Tengo aún en mis ojos el primer centelleo de la estrella negra que María Ana encendió, al levantar su brazo izquierdo, para celebrar el regocijo de podérseme dar en un bello erizo incendiado.
Con esencia de sudor de tus axilas, María Ana, se fabricará el perfume integral que arruinará a los actuales perfumistas del mundo y acabará con las futuras industrias perfumistas del submundo.
Con el hueco rosa y caoba de tus axilas sin depilar, María Ana, haré el nido blando donde mi lengua empolle sus horas más claras.
Cada vello, y aun cada fragmento de vello, de tus axilas, María Ana, sabe un vocabulario nuevo que enseñar a mi sexo casi analfabeto frente a la sabiduría de 489 vellos de cinco años.
Cada centésima, y aun cada milésima de centímetro cuadrado, de tus axilas, tendrá un recuerdo de mis dientes de aprendiz de mordedor de axilas sin depilar.
Por tu ejemplo, sólo, niña peluda, volverán a flotar rosas doradas o negras junto a los pechos blancos de las mujeres de mañana.
Por tu ejemplo sólo venderá la casa Gillette, en 1931, diez millones de hojas de afeitar menos, y podremos dialogar sobre las axilas de las girls y de las cocotas.
Tus axilas únicamente, María Ana.
No esperes nada de tus pechos, demasiado próximos, para eternizar a lo eternizante y verdadero.
No esperes nada de tus muslos, que el remate de la media negra hace más deseados.
No esperes nada de tus caderas de jaca de reyes.
No esperes nada de tu vientre, que aprendió su curva en una concha bastante rosada.
Ni de tu boca.
Ni de tu cabello.
Ni de tus piernas, siempre de luto voluntario.
Ni menos aún de tu sexo, que semeja una campana recién nacida.
Sólo tus axilas, María Ana, te han traído el epinicio primogénito y te traerán los epinicios futuros.

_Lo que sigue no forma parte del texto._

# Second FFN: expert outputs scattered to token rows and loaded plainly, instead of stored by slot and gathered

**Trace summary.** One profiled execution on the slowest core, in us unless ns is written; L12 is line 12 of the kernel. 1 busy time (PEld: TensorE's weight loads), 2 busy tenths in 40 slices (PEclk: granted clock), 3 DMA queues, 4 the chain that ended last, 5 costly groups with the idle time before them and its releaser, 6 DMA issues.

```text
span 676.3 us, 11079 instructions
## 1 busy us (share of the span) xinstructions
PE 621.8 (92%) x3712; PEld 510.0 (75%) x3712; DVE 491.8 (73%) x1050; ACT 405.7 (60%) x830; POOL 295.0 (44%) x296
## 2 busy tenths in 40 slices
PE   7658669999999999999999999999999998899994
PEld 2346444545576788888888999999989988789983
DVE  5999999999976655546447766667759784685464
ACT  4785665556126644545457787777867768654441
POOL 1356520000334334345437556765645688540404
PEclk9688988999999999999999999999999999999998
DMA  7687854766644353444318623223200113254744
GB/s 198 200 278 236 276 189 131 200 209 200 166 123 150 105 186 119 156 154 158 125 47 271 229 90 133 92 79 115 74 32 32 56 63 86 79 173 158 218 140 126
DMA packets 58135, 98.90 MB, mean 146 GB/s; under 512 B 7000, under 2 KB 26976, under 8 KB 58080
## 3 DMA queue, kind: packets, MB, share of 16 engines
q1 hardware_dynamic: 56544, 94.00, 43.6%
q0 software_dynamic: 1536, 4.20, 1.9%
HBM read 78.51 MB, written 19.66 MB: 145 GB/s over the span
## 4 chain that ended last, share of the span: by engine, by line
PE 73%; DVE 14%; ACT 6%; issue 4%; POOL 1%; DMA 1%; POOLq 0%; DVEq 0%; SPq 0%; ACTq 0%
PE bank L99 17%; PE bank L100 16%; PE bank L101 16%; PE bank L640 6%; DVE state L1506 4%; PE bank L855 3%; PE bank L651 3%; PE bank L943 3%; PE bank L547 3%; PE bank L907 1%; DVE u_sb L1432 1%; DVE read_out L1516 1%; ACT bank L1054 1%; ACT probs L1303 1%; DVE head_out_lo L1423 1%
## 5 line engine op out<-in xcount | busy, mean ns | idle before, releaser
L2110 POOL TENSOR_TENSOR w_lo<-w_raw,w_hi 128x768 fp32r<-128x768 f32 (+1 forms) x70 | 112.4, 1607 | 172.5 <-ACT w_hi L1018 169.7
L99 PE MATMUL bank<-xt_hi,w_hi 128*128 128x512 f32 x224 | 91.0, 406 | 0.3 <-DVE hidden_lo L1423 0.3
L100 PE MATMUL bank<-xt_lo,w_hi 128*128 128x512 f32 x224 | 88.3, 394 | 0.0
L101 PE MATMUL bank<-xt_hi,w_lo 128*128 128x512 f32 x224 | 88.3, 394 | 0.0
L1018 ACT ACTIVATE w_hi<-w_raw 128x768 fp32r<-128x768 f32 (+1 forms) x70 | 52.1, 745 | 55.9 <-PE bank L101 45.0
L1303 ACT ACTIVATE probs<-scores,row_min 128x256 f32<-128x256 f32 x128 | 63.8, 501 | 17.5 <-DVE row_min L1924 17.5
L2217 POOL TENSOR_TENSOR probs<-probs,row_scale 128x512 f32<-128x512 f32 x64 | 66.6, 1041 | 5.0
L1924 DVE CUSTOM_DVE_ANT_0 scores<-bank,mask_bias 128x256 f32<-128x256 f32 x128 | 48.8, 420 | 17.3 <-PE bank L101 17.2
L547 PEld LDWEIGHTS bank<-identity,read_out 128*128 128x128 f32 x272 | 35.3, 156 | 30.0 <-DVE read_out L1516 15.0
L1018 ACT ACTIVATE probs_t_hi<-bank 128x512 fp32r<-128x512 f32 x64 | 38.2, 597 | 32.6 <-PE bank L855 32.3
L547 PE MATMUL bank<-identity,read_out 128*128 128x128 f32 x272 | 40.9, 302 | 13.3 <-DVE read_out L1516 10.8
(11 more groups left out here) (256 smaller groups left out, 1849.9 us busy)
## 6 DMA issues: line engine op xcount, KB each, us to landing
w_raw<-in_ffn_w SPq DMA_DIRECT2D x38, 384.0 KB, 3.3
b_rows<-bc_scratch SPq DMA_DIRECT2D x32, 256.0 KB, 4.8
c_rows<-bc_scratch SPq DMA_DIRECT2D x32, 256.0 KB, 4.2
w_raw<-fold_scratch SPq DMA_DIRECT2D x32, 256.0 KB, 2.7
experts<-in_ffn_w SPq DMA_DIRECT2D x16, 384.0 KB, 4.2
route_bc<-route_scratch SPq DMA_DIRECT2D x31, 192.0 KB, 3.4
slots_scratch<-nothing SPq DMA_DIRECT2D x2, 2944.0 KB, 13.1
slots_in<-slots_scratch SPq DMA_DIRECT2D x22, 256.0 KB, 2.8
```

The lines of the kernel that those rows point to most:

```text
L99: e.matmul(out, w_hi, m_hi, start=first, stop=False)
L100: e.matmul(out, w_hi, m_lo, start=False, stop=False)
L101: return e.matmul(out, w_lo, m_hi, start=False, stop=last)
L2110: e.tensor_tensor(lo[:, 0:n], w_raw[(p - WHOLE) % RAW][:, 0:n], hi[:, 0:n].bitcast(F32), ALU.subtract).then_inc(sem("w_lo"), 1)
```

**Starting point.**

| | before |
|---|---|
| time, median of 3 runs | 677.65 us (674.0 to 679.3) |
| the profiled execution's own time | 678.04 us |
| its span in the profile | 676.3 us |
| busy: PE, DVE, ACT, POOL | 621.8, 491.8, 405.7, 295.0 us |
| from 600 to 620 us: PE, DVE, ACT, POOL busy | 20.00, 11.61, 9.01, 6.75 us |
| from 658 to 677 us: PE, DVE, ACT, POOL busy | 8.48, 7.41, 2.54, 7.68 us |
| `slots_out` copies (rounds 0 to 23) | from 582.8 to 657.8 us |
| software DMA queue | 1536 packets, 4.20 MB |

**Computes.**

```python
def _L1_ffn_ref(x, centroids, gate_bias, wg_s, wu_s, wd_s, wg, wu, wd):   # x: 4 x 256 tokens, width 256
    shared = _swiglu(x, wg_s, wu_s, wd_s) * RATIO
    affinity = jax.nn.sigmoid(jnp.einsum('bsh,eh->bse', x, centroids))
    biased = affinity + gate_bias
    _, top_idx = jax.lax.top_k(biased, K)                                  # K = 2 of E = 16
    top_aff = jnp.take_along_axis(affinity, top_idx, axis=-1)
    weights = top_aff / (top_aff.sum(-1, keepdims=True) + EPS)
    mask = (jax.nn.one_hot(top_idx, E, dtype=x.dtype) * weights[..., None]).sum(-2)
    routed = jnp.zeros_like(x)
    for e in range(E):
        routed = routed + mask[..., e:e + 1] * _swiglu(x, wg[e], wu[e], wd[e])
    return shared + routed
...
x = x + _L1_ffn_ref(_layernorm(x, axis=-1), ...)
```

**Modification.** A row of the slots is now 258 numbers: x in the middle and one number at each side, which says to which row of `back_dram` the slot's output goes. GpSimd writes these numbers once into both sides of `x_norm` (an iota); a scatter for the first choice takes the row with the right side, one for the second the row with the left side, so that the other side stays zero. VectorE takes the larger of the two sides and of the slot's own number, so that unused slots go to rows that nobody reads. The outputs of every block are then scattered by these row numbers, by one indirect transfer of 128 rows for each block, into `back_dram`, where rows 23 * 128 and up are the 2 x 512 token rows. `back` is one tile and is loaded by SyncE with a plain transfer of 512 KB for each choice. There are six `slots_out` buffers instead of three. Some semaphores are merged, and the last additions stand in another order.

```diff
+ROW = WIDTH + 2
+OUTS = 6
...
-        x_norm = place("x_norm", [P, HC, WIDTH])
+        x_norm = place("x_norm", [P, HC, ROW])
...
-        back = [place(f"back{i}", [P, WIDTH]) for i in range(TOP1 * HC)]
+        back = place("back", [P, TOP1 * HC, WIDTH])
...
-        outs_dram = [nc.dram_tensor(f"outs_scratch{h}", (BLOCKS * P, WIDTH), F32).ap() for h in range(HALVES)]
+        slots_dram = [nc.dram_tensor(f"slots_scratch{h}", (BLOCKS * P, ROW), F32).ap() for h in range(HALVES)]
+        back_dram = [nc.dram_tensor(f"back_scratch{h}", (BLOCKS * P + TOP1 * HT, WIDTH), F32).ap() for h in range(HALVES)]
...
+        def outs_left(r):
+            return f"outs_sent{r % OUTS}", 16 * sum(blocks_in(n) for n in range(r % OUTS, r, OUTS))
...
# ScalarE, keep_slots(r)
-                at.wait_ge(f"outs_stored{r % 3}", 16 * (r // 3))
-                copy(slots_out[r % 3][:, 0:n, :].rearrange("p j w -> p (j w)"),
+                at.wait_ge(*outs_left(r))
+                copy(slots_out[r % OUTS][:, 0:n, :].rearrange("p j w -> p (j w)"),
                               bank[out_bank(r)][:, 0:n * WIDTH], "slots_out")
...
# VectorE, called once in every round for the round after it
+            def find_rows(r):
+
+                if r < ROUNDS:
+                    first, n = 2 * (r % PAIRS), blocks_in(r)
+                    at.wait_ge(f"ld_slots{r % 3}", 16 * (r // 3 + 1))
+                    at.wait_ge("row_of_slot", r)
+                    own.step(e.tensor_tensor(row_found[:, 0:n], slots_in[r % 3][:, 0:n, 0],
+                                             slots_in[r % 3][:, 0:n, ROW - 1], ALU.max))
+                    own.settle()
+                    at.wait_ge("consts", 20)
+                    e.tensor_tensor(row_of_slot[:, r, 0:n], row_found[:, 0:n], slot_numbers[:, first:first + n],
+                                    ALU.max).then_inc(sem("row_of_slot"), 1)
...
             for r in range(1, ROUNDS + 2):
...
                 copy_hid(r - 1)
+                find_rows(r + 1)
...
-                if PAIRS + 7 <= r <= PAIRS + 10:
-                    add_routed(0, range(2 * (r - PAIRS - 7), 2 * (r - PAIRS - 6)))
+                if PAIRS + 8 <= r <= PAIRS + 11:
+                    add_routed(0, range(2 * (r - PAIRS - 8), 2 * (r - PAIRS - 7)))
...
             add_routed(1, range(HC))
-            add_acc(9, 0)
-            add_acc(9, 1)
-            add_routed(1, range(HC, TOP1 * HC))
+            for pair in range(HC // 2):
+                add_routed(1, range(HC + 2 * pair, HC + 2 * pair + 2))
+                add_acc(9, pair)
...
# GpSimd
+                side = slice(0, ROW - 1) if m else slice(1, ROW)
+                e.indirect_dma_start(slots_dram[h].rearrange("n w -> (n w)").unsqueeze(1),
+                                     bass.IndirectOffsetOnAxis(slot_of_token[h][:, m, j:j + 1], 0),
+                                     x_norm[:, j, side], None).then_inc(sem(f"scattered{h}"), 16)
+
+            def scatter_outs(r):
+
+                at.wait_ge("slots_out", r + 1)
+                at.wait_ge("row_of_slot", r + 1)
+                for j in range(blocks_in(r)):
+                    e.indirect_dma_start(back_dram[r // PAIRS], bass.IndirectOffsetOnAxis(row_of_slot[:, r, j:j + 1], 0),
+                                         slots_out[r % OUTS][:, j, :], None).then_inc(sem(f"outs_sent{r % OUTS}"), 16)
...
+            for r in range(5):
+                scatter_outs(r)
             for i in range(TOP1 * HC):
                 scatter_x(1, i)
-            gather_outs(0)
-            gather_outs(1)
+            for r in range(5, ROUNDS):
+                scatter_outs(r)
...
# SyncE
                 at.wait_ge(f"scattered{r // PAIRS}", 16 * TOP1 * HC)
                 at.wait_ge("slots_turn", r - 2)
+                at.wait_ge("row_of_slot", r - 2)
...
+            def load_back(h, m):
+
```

Al borde de tus dos fuentes negras se asomarán todos los nuevos hombres de Europa.
Beberán, únicamente, los que deban beber; los iniciados en la caricia indeclinable; los verdaderos catadores de axilas sin depilar.
Pare estos, manosearás picos de estrellas y lomos de nubes, María Ana. Despedirás amigos desde extremos de muelles y ventanillas de vagones, desde cubiertas de barcos o desde los bordes del andén.
Saludarás a la manera deportiva, que has aprendido en los campos de fútbol.
Cogerás nidos altos y descolgarás cuadros, estirando tu cuerpo en su estiraje más estirado.
En otros casos, bastará con acariciarte graciosamente las rodillas.

 

Del libro Diario espectral de un recién casado

Cataclismo quebrado

[…] Nunca hasta hoy se había visto —en auras de una isla— un cielo tan bajo. Un cielo que casi se podía coger con las manos. Un cielo que rozaba postes de telégrafos, copas de palmeras y veletas de campanarios.

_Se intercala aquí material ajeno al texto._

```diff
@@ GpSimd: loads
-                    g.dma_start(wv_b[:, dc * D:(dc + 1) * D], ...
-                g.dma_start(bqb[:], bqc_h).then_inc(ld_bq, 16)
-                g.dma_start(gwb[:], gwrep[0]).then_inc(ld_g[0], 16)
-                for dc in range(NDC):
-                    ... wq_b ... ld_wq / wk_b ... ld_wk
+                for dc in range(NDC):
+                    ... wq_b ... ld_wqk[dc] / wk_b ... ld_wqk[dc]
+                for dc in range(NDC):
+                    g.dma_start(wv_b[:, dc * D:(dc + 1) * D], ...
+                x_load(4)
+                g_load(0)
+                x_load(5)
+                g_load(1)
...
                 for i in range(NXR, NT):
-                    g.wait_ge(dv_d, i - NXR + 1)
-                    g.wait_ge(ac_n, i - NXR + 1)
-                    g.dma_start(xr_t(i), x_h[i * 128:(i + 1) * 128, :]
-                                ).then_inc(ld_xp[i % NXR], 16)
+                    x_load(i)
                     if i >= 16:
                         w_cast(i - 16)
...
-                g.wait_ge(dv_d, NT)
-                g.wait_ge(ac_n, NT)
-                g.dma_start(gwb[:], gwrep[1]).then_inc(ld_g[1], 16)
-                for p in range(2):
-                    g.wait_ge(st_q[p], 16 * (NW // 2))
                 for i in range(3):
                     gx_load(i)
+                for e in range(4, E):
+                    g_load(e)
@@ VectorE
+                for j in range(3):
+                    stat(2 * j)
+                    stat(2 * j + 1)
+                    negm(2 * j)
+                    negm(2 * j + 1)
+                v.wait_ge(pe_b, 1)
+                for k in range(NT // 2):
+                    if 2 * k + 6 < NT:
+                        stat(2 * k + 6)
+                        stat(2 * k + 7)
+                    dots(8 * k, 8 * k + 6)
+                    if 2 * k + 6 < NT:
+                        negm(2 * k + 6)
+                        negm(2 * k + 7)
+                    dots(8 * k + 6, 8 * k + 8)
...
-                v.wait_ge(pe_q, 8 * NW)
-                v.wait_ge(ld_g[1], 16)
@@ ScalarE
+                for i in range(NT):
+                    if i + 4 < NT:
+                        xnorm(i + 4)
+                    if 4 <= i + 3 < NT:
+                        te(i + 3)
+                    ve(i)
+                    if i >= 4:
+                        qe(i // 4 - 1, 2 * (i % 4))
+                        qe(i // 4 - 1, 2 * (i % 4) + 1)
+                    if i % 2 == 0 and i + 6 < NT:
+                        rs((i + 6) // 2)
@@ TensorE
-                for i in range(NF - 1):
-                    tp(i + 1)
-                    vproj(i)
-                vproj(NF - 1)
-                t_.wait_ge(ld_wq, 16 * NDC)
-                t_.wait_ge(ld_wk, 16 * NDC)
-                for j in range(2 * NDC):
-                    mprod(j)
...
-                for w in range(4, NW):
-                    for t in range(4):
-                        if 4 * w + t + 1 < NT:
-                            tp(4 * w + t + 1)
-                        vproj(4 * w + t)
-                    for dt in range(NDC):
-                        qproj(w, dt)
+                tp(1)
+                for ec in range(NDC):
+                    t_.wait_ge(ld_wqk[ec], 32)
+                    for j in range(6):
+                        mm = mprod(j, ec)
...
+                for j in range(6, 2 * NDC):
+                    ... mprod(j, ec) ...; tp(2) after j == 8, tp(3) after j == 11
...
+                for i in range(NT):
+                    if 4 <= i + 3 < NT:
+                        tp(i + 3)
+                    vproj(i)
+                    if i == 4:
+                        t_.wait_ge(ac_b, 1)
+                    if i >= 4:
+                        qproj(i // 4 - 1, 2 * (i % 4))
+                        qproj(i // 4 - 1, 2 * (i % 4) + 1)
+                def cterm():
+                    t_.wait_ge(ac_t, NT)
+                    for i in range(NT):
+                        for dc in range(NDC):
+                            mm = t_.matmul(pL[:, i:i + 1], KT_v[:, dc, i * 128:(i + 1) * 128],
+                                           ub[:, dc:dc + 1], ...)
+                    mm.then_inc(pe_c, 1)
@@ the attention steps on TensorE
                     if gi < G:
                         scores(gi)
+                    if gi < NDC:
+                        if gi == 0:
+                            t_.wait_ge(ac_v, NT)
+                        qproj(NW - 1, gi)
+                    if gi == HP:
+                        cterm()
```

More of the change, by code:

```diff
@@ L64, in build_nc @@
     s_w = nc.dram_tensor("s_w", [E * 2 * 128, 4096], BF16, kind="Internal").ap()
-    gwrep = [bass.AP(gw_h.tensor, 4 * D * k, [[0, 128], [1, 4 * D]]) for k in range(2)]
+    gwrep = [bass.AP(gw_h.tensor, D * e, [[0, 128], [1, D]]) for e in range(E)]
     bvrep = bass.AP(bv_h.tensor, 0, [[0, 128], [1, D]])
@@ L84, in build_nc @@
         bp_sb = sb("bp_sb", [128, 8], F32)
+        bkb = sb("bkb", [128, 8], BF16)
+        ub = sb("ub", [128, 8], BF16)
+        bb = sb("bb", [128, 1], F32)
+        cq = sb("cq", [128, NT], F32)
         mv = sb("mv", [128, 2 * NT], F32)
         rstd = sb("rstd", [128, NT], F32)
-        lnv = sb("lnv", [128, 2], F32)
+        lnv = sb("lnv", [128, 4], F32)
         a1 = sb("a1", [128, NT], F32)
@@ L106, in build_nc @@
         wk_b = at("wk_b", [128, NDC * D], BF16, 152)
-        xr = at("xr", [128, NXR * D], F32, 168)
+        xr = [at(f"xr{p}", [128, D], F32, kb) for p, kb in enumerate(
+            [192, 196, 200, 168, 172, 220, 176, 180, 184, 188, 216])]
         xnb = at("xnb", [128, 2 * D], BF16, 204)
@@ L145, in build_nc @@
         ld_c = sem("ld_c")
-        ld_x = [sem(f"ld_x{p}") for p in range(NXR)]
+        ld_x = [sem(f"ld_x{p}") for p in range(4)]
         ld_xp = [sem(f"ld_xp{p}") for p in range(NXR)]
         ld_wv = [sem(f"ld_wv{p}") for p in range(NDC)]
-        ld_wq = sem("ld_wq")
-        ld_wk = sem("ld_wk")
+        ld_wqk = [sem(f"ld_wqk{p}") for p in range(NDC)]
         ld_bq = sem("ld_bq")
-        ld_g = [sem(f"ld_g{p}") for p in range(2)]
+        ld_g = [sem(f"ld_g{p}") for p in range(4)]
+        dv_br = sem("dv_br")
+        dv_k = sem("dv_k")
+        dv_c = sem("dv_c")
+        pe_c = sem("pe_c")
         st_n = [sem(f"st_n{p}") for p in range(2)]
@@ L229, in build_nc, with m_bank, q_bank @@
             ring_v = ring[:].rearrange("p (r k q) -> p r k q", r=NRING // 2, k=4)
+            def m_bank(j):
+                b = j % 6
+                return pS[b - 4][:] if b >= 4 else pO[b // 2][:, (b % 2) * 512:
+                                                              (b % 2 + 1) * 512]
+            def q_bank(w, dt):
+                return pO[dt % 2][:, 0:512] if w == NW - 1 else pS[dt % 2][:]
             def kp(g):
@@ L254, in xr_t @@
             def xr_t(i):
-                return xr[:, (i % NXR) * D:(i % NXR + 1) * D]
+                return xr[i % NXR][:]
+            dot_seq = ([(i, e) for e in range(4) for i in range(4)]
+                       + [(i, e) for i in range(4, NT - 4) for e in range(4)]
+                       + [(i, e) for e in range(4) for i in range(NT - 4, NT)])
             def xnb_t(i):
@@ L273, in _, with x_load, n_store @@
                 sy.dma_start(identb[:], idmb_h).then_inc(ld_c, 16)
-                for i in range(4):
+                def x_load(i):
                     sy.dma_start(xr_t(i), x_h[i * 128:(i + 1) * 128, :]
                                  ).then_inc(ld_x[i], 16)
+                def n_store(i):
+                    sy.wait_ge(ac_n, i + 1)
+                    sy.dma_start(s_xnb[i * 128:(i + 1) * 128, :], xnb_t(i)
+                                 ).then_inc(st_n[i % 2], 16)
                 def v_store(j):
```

Yo no me he atrevido a hacer hoy mi matinal paseo cotidiano y he engañado con falsas lecturas y oblicuas perezas de amor a mi alcoba de esta mañana.

Luego, hacia mediodía, ha tirado el buen sol por el cielo, con sus hábiles y tendidos rayos, y lo ha llevado a su pista normal, a su primordial área, a su lejana y justa altura.

Pocos ojos insulares lo han visto, porque andan despistados e inciertos los aislados mirares actuales. Pero el cielo ha estado a punto de caerse y aplastar bajo su comba a una isla que navegaba al pairo en lleno mar Atlántico.

Entre sol, cielo e isla, habrá, bajo el ocaso, un delicioso diálogo de salvador, contumaz y salvada. Un final de película americana de aventuras. Un trío de Amadís, Oriana y Endriago. El cielo jurará venganza; el sol, protección. Y sonreirá, entre ambos, la isla, feliz del jubiloso epílogo de su espeluznante mañana.

 

Del libro Media hora jugando a los dados

[…] Quienes hayan llegado esta tarde hasta aquí en busca de realidades objetivas, de erudición catedrática, de palabras oficiales, de crítica de arte a la manera de un «Juan de la Encina» o de un Camilo Mauclair, han perdido lastimosamente su tiempo. […]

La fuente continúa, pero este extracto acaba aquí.